Posted by: duner June 30, 2013 at 5:27 PM

I get an error because I started some of my tag names with an * and then your script tries to save a json file that includes the tag name but that's not a valid character for a filename.

Posted by: Ryan Herr June 30, 2013 at 6:38 PM

Thank Mihai, this is great!

Posted by: Anonymous June 30, 2013 at 7:43 PM

Fixed my problem ... Changed this line ...

stream_file_name = base.paths.stream_id_to_file_name(stream_id) + '.json'

to this ...

stream_file_name = filter(str.isalnum, base.paths.stream_id_to_file_name(stream_id).encode('ascii','ignore')) + '.json'

Posted by: Ryan Herr June 30, 2013 at 8:46 PM

@Ryan: Thanks for noticing that. I've incorporated something along the lines of your fix in https://github.com/mihaip/readerisdead/commit/41aa1838a962e2f550693858590fb285baea15d7. The use of the query_params to url_to_file_name is to that file names are unique. Otherwise with your code, if you have tag names with only non-ASCII characters, they will all end up with the same filename, and thus clobber each other.

Posted by: Mihai Parparita June 30, 2013 at 11:10 PM

Thanks Mihal - I'll install 2.7.3 and see if I still get the error.

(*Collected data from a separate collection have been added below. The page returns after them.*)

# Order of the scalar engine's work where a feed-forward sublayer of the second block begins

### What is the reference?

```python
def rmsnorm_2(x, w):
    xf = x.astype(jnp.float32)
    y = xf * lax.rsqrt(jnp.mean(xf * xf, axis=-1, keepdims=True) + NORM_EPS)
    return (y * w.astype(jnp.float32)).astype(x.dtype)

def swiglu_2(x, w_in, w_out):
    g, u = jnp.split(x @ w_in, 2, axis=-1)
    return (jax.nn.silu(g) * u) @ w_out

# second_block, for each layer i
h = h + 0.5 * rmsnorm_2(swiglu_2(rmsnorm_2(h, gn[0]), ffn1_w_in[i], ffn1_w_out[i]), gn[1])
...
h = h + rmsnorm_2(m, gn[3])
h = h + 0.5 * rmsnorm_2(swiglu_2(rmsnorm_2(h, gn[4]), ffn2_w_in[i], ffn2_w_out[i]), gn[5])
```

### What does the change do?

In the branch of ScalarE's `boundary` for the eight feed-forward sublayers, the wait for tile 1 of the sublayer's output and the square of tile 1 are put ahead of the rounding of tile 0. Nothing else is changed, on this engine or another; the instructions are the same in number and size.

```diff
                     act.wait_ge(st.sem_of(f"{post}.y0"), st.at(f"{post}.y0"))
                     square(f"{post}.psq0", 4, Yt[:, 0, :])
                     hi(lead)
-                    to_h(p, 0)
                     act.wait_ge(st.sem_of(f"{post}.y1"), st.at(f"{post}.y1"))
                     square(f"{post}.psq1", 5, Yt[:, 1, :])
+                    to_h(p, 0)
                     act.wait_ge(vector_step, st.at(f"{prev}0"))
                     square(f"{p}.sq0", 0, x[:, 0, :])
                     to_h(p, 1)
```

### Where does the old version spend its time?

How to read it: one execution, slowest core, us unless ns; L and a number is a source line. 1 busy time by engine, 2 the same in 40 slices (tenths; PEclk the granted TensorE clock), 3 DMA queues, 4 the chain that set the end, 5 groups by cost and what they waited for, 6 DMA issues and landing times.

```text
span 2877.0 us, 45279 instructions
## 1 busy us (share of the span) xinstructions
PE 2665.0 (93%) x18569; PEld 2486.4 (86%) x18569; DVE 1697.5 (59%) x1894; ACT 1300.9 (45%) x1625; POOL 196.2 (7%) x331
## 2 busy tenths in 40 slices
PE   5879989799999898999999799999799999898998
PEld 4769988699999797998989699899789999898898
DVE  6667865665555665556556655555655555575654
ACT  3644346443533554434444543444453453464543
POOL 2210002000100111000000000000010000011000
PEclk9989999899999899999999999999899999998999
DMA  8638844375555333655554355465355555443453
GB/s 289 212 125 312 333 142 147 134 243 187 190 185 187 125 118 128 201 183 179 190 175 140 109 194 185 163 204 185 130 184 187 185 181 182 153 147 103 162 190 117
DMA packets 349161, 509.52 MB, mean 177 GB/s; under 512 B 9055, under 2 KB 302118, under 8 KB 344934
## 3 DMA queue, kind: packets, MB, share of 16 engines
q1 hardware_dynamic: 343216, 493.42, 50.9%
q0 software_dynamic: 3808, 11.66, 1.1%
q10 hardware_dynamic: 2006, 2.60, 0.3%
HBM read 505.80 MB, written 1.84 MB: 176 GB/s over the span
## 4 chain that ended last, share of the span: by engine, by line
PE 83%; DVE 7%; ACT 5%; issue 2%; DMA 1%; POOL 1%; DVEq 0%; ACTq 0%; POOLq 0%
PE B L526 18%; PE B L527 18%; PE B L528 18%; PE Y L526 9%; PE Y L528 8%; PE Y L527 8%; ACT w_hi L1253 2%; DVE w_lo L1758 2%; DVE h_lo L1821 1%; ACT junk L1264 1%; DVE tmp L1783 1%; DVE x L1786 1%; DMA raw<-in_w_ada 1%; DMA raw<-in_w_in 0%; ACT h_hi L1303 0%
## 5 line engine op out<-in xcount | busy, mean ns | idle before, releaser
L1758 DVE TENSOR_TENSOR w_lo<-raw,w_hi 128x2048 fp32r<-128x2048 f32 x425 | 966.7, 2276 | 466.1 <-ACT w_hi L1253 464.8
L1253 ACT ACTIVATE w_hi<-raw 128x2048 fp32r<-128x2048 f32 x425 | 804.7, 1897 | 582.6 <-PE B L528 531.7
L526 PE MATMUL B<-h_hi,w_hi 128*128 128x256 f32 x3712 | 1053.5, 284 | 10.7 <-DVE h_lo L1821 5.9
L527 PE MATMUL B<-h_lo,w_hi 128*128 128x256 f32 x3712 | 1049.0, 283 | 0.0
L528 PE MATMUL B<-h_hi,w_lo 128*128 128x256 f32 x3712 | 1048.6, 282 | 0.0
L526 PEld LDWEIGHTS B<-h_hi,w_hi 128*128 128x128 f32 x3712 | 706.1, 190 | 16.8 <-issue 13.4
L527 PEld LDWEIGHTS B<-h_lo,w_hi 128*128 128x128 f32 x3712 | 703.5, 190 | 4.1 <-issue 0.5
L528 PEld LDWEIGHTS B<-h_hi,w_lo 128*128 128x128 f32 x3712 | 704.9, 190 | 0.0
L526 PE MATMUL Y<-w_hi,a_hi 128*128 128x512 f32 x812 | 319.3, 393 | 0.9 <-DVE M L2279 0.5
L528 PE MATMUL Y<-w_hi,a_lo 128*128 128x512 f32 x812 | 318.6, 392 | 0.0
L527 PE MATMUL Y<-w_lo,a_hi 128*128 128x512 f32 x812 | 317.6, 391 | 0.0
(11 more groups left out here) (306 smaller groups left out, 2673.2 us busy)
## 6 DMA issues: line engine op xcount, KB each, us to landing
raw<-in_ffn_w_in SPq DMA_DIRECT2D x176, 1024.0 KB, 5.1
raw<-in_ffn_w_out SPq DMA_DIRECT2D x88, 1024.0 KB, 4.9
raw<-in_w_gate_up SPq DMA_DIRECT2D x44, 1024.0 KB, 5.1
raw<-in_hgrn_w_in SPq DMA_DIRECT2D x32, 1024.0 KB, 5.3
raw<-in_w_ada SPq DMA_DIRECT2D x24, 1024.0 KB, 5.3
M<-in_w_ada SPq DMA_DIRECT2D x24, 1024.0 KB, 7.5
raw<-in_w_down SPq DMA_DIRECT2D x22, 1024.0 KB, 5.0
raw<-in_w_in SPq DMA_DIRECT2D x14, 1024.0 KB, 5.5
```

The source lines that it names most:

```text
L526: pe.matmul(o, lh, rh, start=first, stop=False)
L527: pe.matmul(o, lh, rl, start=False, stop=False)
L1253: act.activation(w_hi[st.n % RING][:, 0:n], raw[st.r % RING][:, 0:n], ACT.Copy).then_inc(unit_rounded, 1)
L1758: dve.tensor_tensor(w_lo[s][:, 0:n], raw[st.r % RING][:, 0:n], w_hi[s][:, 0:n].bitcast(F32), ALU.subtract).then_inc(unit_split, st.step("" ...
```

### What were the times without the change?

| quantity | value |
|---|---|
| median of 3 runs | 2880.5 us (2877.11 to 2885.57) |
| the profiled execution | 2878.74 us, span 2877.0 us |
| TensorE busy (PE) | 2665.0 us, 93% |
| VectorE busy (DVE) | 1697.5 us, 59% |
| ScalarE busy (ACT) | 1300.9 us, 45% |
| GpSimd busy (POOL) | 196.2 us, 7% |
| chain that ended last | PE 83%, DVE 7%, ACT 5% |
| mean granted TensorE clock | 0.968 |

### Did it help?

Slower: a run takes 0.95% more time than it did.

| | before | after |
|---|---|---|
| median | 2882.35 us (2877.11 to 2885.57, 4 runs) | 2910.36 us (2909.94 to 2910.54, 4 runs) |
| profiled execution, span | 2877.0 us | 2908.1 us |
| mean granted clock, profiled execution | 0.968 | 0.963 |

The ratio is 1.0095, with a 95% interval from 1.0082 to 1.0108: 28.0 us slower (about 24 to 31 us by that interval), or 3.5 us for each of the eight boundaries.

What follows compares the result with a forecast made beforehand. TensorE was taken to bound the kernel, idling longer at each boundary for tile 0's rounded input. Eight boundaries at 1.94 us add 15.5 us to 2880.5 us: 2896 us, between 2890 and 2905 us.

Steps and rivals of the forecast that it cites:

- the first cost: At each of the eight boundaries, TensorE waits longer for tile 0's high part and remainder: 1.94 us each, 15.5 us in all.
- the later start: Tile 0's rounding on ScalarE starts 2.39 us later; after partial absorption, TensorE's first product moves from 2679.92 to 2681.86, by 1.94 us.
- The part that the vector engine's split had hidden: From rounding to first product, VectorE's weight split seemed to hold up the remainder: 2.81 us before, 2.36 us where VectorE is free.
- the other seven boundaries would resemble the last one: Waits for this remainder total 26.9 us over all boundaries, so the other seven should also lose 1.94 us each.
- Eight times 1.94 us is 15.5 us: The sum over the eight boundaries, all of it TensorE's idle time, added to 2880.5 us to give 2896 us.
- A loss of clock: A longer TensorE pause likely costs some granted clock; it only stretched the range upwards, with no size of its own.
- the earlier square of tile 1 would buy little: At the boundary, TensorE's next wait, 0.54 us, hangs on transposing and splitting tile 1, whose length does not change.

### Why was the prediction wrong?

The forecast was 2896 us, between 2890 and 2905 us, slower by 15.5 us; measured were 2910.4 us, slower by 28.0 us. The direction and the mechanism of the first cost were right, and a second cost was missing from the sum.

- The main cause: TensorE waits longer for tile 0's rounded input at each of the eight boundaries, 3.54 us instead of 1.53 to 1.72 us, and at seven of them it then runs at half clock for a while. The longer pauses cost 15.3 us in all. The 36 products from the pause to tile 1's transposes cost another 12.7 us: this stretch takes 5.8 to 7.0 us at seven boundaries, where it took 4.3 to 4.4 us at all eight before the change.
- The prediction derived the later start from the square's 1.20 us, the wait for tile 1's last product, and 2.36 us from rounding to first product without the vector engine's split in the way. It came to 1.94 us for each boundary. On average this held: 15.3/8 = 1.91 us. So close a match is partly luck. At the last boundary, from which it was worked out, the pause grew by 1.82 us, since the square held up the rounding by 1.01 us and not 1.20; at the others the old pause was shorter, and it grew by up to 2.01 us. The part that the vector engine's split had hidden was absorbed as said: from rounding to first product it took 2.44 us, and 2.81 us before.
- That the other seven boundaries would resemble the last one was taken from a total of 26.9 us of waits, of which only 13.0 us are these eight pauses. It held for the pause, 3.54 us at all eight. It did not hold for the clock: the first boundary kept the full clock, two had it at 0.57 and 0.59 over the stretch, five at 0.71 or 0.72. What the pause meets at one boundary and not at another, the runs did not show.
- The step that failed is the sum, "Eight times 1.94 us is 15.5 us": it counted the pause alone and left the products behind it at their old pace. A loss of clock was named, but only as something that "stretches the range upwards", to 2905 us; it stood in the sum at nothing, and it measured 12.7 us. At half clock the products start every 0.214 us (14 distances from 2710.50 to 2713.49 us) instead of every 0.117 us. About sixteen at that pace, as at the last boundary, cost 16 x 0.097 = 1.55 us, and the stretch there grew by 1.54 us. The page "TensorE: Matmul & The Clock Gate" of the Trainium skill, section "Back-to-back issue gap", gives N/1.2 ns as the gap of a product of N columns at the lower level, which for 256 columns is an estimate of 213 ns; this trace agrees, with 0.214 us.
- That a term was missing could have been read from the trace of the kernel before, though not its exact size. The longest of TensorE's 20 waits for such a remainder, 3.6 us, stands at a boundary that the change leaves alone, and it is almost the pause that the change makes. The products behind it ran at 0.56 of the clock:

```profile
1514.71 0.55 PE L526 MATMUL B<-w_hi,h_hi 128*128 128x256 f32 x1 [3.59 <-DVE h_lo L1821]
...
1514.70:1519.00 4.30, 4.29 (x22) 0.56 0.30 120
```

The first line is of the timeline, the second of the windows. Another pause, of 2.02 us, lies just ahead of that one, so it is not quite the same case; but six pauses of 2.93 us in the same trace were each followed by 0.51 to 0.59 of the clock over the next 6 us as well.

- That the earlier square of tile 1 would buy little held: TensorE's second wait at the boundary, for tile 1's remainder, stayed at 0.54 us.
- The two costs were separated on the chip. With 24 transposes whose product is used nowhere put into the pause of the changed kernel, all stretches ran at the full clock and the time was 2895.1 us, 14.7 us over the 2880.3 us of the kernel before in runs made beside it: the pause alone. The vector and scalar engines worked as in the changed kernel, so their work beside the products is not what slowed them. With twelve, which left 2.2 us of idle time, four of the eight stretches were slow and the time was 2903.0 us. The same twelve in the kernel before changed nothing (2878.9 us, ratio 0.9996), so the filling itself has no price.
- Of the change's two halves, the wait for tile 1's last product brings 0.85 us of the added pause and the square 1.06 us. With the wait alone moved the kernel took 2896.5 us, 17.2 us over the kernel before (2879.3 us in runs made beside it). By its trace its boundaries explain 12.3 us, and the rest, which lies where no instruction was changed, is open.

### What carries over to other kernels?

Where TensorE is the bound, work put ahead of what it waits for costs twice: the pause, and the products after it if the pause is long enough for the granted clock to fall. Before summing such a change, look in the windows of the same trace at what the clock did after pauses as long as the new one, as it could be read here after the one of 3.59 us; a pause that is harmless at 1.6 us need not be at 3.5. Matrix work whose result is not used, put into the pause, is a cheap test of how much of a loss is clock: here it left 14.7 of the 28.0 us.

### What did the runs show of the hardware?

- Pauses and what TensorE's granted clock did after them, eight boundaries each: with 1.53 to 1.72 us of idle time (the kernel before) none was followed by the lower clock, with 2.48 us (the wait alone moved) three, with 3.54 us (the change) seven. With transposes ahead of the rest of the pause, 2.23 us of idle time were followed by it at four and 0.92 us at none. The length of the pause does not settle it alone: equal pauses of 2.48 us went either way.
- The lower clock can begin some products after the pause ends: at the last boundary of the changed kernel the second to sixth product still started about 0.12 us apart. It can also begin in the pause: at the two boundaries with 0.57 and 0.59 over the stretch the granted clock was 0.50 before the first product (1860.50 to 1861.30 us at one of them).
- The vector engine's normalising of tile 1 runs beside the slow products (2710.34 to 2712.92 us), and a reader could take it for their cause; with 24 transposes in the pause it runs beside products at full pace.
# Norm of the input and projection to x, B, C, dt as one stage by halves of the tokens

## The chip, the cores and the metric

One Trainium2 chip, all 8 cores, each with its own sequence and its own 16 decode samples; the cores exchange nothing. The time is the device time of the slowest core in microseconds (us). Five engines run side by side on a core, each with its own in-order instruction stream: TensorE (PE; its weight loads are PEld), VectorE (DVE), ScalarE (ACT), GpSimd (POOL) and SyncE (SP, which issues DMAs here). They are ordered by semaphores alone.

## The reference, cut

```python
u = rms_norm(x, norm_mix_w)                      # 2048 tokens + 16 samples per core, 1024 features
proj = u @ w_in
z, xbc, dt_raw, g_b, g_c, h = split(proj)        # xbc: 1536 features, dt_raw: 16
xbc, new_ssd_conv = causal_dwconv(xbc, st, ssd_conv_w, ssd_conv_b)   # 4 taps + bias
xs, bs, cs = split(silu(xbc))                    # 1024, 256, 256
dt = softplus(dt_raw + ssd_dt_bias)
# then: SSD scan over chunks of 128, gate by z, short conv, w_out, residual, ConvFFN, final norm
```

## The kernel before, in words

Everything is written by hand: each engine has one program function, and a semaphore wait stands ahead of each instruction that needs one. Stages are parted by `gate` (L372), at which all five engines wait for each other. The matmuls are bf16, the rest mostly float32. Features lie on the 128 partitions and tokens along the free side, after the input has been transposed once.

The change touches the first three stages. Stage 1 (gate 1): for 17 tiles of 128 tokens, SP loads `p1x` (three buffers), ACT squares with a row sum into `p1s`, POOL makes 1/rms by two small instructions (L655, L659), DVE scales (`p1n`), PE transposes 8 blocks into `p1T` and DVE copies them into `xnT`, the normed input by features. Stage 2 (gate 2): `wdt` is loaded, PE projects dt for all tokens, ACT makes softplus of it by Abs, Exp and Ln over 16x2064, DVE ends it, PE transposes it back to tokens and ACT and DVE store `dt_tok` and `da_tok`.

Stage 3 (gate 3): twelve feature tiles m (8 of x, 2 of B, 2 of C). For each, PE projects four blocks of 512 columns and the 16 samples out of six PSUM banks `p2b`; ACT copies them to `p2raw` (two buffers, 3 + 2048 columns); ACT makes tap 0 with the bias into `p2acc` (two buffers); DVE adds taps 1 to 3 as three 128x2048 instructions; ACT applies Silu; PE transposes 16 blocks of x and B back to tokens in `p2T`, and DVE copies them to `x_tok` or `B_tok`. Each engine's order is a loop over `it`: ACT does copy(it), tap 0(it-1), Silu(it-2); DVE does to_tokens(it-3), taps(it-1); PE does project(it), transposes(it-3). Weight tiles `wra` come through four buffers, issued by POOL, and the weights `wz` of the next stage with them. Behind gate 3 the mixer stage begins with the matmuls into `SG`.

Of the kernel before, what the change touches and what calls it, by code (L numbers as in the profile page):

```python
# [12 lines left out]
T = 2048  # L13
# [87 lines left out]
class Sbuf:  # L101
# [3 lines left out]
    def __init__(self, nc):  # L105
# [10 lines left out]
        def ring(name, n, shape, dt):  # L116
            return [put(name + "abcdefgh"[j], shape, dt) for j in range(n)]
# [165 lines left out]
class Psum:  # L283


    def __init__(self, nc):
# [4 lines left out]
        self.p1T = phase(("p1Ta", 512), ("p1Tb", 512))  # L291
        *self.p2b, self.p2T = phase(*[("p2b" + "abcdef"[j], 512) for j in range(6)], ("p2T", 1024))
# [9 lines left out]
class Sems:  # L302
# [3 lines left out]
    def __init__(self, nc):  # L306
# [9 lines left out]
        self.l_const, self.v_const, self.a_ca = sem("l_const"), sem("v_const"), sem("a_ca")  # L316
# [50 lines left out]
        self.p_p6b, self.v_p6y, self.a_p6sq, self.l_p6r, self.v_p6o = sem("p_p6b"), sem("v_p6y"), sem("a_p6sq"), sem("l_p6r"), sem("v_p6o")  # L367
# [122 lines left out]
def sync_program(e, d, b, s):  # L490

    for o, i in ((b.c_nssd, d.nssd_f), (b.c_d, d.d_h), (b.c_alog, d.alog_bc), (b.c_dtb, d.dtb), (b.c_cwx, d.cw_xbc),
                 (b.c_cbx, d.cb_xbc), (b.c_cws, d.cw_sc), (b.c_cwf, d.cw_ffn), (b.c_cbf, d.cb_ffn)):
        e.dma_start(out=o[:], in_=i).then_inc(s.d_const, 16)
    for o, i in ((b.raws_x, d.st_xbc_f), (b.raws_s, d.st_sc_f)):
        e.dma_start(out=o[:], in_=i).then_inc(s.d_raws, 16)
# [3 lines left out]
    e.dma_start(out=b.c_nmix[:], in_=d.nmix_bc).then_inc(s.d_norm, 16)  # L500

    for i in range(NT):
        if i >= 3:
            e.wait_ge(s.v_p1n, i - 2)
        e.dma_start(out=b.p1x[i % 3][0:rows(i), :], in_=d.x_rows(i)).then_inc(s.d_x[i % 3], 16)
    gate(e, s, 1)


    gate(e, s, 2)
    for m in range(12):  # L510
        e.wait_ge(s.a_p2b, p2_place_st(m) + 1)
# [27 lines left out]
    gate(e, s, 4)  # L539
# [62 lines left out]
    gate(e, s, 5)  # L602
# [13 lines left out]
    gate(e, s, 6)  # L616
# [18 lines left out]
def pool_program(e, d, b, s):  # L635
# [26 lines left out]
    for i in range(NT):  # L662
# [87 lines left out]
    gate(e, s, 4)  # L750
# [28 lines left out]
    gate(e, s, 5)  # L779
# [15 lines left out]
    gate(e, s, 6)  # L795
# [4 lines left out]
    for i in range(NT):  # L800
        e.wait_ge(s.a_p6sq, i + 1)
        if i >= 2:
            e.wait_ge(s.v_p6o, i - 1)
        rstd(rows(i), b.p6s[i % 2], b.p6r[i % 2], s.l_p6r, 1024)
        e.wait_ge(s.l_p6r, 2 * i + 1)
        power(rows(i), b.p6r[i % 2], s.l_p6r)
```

Anyone else still able to access Google Reader? I can but I would have thought it have nedded by now.

Also my Takeout is telling me that I'll be able to download the files until 7 July.

Posted by: DavidP July 1, 2013 at 2:39 AM

Reader Archive sorted! 3.3 GB downloaded! Will definitely donnate zip to ArchiveTeam.

However, tried to run archive-feed and got this:

Traceback (most recent call last):
File "bin/../feed_archive/feed_archive.py", line 257, in
main()
File "bin/../feed_archive/feed_archive.py", line 66, in main
base.paths.normalize(args.opml_file))
File "bin/../feed_archive/feed_archive.py", line 218, in extract_feed_urls_from_opml_file
tree = ET.parse(opml_file_path)
File "", line 62, in parse
File "", line 26, in parse
IOError: [Errno 2] No such file or directory: '/Users/dpecotic/Downloads/feeds.opml'

Any ideas why I'm getting this error anyone? Do I even need the feed archive if I've got the rest?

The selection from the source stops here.